Nio (NIO) shares rallied more than 13% higher on Tuesday after the Chinese EV firm posted its first-ever quarterly profit of 282.7 million yuan ($41.11 million).
In the earnings release, the company said record deliveries of 124,807 vehicles in Q4 provided the necessary scale to supercharge revenue to $4.95 billion, while vehicle margins climbed to 18.1%.
NIO stock is now up some 25% versus its year-to-date low, but there’s still reason to believe it will rip higher in 2026 as the “Tesla of China” proves its business can scale sustainably.

CEO’s New Compensation Plan Warrants Buying Nio Stock
On Tuesday, the board also approved a substantial stock-based incentive plan for CEO William Li, granting him nearly 249 million restricted shares, which makes Nio shares even more attractive to own in 2026.
Why? Because it’s not just a payday. This massive award is strictly tied to “aggressive” operational milestones, including maintaining annual sales growth between 40% and 50% over the next three to five years.
By aligning Li’s personal wealth with high-velocity growth and annual profitability targets, NIO has sent a clear signal to the market – the leadership is “all-in” on ambitious expansion and fiscal discipline.
Why NIO Shares Are Strongly Positioned for Further Upside
NIO stock remains compelling for long-term investors given the successful integration of the mass-market Onvo and the budget-friendly Firefly brands has effectively tripled its addressable market.

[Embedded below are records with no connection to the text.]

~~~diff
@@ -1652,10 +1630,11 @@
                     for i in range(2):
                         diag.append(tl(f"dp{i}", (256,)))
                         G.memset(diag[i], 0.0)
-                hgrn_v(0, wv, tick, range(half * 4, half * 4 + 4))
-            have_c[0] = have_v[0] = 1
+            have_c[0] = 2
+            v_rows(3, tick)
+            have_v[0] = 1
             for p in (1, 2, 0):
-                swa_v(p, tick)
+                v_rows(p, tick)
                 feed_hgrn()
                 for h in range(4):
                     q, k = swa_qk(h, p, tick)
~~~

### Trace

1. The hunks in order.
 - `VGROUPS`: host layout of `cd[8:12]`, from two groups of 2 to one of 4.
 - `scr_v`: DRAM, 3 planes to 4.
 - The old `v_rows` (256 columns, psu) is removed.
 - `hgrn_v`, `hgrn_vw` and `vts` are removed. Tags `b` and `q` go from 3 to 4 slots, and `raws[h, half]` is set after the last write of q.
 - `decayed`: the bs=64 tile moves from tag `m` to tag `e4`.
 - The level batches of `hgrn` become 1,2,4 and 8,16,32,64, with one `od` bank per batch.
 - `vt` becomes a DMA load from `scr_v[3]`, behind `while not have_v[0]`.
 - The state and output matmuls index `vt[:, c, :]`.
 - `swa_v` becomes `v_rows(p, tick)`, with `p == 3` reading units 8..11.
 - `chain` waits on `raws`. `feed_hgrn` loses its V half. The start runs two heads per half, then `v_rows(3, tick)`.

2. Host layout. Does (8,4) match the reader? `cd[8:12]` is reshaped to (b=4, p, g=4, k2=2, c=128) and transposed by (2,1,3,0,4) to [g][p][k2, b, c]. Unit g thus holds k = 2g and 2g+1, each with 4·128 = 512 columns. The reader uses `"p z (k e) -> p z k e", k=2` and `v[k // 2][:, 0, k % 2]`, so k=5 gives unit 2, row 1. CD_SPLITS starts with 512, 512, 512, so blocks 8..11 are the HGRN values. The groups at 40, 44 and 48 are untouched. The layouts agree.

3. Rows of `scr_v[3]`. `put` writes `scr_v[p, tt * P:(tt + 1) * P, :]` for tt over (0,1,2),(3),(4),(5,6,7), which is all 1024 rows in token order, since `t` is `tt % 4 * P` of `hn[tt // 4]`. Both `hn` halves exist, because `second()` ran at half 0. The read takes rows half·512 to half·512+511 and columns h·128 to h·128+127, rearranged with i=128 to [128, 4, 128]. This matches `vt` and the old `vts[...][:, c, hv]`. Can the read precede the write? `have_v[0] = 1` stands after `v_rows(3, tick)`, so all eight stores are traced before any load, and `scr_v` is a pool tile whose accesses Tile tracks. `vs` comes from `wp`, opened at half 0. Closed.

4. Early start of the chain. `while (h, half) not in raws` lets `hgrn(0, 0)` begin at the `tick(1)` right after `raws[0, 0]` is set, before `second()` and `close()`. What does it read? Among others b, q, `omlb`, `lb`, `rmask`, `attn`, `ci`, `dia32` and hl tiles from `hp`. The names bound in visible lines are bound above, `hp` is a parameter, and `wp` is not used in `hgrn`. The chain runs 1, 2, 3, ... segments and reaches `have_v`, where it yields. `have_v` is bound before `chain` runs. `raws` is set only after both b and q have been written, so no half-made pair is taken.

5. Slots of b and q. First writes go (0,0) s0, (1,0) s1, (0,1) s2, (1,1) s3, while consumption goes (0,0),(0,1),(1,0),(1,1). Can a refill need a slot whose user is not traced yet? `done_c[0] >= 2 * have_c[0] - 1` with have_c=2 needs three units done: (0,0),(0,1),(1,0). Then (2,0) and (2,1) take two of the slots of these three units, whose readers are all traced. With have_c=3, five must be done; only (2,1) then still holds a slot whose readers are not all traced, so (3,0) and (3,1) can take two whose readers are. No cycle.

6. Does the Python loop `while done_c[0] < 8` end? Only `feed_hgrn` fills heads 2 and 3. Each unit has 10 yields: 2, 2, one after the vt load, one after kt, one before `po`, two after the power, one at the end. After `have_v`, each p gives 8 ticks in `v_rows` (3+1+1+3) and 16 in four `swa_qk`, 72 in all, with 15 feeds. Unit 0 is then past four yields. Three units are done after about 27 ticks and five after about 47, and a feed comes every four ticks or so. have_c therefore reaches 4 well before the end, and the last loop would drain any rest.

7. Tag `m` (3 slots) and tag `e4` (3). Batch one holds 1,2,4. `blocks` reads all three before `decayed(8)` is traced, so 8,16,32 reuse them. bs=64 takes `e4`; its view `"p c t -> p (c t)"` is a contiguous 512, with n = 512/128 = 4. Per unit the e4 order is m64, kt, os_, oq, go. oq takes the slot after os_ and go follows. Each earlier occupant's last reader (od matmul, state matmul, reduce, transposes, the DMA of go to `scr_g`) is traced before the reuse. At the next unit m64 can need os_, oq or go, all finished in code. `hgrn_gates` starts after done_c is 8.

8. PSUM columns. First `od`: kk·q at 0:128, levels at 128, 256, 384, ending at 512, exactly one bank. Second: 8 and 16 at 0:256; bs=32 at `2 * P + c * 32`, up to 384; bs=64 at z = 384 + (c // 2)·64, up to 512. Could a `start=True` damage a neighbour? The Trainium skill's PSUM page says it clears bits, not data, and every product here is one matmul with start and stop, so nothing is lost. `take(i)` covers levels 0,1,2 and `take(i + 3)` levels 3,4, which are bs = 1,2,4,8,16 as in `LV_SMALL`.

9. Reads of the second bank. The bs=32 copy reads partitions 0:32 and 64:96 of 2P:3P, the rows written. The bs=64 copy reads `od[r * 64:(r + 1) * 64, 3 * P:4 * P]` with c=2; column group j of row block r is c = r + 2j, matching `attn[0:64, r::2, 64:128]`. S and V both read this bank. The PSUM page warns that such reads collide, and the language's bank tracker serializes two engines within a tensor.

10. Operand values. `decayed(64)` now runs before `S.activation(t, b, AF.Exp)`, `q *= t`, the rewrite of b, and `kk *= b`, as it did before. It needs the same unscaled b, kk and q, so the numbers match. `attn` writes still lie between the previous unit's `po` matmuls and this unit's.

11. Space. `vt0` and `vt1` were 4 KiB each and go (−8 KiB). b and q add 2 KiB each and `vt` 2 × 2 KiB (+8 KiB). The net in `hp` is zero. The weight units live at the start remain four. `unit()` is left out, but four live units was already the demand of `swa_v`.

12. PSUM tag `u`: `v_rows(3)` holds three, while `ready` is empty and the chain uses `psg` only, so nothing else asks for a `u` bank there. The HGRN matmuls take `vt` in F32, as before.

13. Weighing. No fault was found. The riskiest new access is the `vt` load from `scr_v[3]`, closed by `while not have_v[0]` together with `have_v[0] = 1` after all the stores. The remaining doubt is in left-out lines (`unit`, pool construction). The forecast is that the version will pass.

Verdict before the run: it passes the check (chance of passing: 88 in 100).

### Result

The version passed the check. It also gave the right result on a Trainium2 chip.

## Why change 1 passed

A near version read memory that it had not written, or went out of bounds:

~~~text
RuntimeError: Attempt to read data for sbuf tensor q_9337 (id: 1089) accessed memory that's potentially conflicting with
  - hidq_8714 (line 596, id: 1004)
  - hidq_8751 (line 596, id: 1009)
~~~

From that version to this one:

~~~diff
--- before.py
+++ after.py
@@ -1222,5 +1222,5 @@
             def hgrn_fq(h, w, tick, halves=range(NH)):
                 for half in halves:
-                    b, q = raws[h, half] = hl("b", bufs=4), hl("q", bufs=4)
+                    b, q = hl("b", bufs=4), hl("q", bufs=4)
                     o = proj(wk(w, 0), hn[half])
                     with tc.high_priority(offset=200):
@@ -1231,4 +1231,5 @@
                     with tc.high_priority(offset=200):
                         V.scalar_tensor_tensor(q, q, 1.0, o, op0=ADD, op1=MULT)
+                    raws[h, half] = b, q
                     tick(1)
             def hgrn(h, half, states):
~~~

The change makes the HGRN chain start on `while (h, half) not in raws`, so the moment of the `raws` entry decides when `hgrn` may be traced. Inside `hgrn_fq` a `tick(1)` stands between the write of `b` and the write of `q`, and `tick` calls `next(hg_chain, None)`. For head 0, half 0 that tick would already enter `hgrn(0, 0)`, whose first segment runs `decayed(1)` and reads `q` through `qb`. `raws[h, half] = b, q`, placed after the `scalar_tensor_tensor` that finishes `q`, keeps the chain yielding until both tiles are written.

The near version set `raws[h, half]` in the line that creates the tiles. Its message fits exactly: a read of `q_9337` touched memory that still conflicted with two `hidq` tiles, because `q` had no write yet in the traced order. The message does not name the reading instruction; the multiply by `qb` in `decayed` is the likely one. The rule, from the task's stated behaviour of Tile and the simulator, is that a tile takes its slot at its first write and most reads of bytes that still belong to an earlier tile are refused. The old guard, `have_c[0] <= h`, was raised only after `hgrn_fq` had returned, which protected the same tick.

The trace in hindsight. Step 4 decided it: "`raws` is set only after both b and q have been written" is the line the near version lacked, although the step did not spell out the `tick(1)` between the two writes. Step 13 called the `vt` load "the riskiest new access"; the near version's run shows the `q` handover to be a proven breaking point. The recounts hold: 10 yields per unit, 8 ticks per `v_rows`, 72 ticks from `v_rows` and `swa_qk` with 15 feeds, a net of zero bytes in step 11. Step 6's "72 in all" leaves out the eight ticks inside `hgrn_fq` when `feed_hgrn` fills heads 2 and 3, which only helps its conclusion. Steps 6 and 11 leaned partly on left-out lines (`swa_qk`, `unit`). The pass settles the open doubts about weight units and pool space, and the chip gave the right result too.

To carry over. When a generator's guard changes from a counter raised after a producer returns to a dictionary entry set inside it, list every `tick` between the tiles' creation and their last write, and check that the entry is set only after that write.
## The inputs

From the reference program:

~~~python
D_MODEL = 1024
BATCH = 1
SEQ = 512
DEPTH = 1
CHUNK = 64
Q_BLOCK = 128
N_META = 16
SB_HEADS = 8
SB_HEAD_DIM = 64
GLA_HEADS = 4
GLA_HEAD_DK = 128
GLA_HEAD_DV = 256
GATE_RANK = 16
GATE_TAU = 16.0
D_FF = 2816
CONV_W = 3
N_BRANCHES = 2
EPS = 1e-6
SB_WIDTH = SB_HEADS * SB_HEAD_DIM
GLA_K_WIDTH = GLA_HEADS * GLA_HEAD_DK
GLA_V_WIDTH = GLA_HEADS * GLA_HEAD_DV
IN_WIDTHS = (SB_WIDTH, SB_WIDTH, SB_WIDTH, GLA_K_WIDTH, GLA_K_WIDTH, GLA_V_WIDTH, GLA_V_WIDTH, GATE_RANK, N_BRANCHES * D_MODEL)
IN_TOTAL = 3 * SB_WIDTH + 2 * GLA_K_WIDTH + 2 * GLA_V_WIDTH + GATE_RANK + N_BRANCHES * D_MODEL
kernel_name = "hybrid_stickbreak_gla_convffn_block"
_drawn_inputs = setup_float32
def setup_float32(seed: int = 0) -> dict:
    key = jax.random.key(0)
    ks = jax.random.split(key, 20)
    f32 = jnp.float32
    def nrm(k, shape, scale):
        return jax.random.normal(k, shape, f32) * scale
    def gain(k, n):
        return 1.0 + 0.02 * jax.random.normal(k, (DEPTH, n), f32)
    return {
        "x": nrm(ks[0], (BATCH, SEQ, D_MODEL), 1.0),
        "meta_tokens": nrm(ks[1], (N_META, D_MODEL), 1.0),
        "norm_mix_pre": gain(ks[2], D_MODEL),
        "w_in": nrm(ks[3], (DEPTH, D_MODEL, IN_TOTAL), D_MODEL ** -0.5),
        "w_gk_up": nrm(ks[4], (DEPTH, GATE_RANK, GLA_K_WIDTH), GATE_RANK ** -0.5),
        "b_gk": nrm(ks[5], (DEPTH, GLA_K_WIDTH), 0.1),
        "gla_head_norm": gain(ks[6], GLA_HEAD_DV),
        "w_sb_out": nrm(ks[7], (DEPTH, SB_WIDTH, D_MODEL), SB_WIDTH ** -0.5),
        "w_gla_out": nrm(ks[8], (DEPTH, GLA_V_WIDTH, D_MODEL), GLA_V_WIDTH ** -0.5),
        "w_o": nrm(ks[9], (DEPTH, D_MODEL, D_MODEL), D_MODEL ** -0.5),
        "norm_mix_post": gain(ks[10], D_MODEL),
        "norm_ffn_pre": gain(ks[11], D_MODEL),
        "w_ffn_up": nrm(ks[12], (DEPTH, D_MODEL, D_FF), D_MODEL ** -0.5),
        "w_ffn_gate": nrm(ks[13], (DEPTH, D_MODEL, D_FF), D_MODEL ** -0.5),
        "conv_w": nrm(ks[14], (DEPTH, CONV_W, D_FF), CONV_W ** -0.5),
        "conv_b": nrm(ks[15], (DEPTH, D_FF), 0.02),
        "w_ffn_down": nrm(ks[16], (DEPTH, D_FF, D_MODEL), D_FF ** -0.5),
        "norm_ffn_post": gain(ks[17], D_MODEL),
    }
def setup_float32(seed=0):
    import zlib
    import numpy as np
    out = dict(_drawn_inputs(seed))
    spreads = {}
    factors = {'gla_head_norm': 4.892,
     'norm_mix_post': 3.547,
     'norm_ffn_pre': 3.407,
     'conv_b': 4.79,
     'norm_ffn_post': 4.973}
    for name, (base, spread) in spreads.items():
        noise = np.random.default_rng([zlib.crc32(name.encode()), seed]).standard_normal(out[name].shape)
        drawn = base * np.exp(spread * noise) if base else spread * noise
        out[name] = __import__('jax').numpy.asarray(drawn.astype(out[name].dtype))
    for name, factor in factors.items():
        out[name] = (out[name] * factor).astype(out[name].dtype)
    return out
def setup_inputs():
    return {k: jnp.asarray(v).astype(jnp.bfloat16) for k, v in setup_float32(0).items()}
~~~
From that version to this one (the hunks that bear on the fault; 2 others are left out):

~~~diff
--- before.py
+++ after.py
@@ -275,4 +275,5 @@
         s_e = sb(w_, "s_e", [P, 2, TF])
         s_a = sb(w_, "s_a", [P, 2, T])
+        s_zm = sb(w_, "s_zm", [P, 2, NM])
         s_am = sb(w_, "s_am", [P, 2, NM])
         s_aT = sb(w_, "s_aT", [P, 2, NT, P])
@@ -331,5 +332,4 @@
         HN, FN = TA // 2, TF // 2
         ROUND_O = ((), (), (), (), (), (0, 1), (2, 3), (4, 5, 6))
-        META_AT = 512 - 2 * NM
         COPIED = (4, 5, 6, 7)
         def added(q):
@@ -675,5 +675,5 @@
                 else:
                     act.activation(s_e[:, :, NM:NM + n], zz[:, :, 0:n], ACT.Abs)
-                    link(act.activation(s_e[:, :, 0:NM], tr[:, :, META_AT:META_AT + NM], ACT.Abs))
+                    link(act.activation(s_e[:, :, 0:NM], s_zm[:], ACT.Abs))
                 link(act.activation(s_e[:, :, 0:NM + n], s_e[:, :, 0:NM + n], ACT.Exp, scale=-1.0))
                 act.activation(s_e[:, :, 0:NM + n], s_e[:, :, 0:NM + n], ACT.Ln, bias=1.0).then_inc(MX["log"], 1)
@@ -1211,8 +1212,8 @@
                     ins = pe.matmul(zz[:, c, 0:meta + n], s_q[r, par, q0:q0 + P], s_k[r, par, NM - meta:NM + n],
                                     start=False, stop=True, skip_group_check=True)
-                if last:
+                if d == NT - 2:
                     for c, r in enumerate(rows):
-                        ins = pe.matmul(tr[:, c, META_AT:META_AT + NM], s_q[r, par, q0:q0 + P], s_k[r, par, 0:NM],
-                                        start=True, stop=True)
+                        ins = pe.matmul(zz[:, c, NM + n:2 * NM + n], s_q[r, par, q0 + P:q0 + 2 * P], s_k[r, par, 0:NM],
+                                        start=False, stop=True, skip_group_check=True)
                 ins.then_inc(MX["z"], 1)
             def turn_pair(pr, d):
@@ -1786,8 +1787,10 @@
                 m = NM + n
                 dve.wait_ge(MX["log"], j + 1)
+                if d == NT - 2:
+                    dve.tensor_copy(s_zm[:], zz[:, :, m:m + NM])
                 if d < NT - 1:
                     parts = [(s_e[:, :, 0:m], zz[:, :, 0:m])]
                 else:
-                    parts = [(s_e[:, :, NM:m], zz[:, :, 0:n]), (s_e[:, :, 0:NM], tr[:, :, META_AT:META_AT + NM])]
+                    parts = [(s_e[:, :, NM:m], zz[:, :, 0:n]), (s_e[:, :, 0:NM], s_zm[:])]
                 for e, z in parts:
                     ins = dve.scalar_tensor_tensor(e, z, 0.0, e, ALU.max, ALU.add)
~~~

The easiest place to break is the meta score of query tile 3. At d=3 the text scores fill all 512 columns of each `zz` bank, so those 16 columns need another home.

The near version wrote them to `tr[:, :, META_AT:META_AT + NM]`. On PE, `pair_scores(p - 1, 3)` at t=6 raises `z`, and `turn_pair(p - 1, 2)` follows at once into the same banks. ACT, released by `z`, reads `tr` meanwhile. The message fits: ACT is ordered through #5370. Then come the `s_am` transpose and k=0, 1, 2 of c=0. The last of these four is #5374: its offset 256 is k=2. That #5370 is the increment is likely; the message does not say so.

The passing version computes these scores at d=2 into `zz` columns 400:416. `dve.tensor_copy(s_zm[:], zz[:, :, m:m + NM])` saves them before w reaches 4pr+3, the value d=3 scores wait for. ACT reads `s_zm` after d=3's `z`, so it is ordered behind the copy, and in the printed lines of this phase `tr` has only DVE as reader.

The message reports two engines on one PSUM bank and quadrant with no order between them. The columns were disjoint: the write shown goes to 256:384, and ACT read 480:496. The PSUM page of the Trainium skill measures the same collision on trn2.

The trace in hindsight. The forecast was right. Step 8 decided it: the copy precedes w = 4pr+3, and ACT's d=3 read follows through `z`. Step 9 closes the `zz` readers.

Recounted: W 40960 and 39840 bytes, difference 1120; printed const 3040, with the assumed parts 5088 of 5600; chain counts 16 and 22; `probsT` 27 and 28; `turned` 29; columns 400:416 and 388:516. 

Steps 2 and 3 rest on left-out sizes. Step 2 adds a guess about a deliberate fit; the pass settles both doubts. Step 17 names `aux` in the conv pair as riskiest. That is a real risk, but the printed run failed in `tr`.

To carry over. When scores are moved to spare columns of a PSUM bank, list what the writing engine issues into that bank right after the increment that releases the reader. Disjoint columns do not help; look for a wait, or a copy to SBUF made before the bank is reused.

These new rollouts enable the Chinese electric vehicle firm to capture volume without diluting the flagship brand’s premium status.
Financially, the company’s “third development phase” is marked by narrowing losses and a healthy cash reserve of over $5 billion, providing a buffer against an ongoing price war between Chinese automakers.
With a price-to-sales (P/S) multiple of about 1.04x – a discount to its historical averages – Nio’s infrastructure lead (boasting over 3,700 battery swap stations) acts as a massive competitive moat that’s hard to replicate.
Nio Inc Remains a ‘Buy’-Rated Stock Among Wall Street Firms
Note that Wall Street analysts also remain bullish on Nio shares, especially since they pushed past their 20-day moving average (MA) at the $4.98 level on Tuesday morning.
The consensus rating on NIO sits at “Moderate Buy” with the mean target of about $6 indicating potential upside of nearly 10% from here.

On the date of publication, Wajeeh Khan did not have (either directly or indirectly) positions in any of the securities mentioned in this article. All information and data in this article is solely for informational purposes. For more information please view the Barchart Disclosure Policy here.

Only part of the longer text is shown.